I know Hon. (Dr.) Pukose will be happy. The Members will go on recess next week and do something with the little money. We also need to put some pressure on our board. It is one thing for money to move from the National Treasury to the NG-CDF Board, and then from there to the constituencies. So, it is an integrated process that we need to work on together. I agree that we still have some challenges, but we will work on them.
With those few remarks, I support the Bill.
Member for Funyula.
Hon. Speaker, on a point of order.
Thank you, Hon. Speaker. I stand here to support the Division of Revenue Bill.
Give me a minute. There is a point of order from Hon. Kanyuithia.
Hon. Speaker, we are discussing a very important matter, but we are not properly constituted. We do not have the numbers.
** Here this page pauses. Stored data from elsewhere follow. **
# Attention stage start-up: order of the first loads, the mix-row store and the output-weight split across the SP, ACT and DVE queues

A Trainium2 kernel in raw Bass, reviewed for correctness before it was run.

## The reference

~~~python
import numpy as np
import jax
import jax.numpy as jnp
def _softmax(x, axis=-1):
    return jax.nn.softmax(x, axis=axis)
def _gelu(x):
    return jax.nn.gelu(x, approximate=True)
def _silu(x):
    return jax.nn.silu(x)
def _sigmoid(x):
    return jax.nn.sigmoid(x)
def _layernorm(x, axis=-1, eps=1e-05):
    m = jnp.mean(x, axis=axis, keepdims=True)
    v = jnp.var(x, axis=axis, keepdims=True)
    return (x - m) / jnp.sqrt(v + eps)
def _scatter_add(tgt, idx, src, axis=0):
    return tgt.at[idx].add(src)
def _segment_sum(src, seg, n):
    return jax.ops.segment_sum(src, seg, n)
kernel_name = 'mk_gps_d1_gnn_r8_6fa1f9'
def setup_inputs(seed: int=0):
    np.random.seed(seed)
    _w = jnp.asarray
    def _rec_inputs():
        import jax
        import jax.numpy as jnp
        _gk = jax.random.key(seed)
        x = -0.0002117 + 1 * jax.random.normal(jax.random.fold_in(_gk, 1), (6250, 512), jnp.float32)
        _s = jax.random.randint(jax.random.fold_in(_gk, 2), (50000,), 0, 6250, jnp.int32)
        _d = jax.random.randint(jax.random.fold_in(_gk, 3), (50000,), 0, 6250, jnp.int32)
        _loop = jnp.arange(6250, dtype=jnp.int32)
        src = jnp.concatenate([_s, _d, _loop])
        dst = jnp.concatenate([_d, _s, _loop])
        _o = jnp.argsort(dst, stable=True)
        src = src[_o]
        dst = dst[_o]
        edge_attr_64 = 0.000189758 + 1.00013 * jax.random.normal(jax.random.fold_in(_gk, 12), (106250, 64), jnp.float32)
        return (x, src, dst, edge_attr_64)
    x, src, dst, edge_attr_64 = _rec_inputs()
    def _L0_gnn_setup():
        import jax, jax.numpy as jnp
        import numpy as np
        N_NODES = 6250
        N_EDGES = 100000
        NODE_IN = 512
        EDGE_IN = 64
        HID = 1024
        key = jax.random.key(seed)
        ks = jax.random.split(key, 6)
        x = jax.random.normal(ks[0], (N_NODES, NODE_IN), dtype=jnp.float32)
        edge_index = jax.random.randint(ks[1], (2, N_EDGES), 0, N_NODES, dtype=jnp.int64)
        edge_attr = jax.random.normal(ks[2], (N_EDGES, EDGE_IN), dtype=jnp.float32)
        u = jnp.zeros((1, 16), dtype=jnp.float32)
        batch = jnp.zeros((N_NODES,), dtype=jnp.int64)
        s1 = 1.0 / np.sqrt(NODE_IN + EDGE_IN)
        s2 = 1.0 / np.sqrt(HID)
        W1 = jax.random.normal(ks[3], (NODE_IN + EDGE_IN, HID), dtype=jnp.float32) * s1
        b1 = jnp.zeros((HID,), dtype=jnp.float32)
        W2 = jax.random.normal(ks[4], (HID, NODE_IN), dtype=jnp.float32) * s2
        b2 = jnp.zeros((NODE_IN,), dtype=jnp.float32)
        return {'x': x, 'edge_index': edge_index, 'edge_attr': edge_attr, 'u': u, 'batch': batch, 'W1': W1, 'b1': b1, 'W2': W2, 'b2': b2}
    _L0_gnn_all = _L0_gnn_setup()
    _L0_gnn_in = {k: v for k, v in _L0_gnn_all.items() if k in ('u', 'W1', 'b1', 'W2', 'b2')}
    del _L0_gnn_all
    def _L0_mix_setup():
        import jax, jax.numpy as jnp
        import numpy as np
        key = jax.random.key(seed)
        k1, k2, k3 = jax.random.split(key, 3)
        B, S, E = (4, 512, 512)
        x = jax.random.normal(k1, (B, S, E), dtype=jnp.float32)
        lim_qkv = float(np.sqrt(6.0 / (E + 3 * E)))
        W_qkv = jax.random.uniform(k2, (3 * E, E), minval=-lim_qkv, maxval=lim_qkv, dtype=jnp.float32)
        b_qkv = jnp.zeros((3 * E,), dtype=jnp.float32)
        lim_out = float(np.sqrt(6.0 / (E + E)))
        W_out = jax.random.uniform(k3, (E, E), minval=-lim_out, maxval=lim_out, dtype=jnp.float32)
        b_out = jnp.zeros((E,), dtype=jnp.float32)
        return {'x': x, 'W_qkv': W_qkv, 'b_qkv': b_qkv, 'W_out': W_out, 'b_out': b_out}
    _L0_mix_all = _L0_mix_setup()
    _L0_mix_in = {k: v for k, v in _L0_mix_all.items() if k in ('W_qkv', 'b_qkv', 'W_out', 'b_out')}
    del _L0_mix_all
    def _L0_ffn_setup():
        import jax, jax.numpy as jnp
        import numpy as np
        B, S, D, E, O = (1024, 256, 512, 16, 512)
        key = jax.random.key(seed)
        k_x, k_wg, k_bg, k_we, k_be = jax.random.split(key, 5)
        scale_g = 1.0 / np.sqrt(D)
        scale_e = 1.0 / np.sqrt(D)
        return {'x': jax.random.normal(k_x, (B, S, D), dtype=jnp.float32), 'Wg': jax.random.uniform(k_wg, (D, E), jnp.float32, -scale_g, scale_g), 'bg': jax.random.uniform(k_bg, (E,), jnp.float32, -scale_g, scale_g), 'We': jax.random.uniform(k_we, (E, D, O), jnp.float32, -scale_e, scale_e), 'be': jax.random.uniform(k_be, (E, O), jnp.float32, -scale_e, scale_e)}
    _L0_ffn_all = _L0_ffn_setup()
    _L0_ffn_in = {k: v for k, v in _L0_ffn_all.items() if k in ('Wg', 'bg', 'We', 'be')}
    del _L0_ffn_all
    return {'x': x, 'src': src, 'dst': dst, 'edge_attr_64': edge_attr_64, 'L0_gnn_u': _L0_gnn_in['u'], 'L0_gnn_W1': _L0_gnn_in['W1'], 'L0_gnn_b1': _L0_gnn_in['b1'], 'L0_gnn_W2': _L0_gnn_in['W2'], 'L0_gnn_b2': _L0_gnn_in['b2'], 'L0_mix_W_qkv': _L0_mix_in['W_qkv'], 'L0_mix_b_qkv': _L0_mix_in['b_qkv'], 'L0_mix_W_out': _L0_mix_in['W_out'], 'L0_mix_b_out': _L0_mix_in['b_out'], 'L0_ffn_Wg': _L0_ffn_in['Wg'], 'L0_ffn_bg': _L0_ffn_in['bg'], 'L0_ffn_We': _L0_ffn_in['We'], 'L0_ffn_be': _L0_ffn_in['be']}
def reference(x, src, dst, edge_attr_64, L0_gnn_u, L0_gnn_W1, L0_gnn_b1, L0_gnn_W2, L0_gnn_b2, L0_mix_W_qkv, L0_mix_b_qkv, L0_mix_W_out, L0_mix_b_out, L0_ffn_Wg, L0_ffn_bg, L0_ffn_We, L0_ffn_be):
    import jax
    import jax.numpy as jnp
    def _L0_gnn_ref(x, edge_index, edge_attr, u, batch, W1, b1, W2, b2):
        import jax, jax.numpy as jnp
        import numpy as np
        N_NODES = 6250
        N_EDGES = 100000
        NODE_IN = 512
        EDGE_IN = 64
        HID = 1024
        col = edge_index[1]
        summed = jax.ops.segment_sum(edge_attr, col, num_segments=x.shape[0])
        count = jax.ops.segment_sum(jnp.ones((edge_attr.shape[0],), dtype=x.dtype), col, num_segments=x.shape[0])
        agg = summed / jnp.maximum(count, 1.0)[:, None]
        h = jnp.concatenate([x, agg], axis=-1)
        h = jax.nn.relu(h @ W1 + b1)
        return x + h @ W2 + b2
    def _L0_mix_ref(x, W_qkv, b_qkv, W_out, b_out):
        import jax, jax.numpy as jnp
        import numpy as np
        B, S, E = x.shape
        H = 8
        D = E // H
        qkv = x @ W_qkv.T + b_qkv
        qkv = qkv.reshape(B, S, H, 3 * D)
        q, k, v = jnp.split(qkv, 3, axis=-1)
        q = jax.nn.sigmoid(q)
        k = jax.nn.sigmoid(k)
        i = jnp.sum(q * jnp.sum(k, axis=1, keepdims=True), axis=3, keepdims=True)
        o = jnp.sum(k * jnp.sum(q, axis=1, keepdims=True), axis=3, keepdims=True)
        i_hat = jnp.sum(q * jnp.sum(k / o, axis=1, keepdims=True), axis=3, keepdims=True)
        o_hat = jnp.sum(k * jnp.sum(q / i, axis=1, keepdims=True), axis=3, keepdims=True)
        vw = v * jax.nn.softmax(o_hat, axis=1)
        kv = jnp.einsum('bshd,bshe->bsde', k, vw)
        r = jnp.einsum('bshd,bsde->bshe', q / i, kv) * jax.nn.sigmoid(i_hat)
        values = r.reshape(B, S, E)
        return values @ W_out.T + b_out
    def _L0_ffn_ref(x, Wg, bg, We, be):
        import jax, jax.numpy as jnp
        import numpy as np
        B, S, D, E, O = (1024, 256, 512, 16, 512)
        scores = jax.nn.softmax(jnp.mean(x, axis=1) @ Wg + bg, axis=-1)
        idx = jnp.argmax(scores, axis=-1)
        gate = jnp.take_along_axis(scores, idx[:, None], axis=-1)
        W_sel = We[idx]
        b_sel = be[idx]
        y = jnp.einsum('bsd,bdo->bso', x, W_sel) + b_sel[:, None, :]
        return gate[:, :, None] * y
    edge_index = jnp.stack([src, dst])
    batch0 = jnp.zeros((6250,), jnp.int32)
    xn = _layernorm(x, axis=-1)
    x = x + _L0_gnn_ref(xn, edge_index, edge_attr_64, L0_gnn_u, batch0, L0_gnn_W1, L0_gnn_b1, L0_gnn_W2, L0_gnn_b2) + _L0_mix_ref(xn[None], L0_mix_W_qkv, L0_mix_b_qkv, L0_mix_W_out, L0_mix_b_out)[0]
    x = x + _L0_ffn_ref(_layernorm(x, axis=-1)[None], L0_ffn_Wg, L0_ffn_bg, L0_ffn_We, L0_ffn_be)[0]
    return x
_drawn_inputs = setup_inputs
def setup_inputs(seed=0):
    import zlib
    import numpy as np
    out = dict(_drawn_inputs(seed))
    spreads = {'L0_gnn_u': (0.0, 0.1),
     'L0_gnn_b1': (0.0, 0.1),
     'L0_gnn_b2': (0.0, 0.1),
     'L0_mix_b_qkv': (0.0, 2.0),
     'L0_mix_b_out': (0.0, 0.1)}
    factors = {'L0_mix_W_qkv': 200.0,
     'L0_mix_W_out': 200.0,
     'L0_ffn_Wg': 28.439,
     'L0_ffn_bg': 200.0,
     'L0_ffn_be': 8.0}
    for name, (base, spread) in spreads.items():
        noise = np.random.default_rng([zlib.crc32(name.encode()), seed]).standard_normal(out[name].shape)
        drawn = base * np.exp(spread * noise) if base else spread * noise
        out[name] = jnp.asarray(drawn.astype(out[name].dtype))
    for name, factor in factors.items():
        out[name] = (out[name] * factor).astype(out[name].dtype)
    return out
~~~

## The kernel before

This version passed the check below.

Clerks-at-the-Table, can you count the Members?
Hon. Members, we are only 32. Can you ring the Quorum Bell? Having drawn Hon. Speaker’s attention to lack of quorum, Hon. Mutunga is not allowed by our Standing Orders to leave the chamber. I want that part of our Standing Orders to be implemented at all times. The Member who draws the Speaker’s attention to lack of quorum cannot leave the chamber. That was put in the Standing orders deliberately. Hon. Eseli and Hon. Wangwe will whip the Members. Some Members have taken leave.
Hon. Members, I will extend the time for the Quorum Bell to be rung by another 10 minutes. The Budget and Appropriations Committee has 27 Members. If they were all here, we would only need another 23 Members. Obviously, when we are discussing a matter of finance, I would expect the Members of the Departmental Committee on Finance and National Planning to be here in their droves. Those are only two committees. Is there any chance, those of you who are here, that we could go over 42? Order! Members, take your seats. The Whips have tried their level best. The Budget and Appropriations Committee, on a matter of this nature, should take the lead.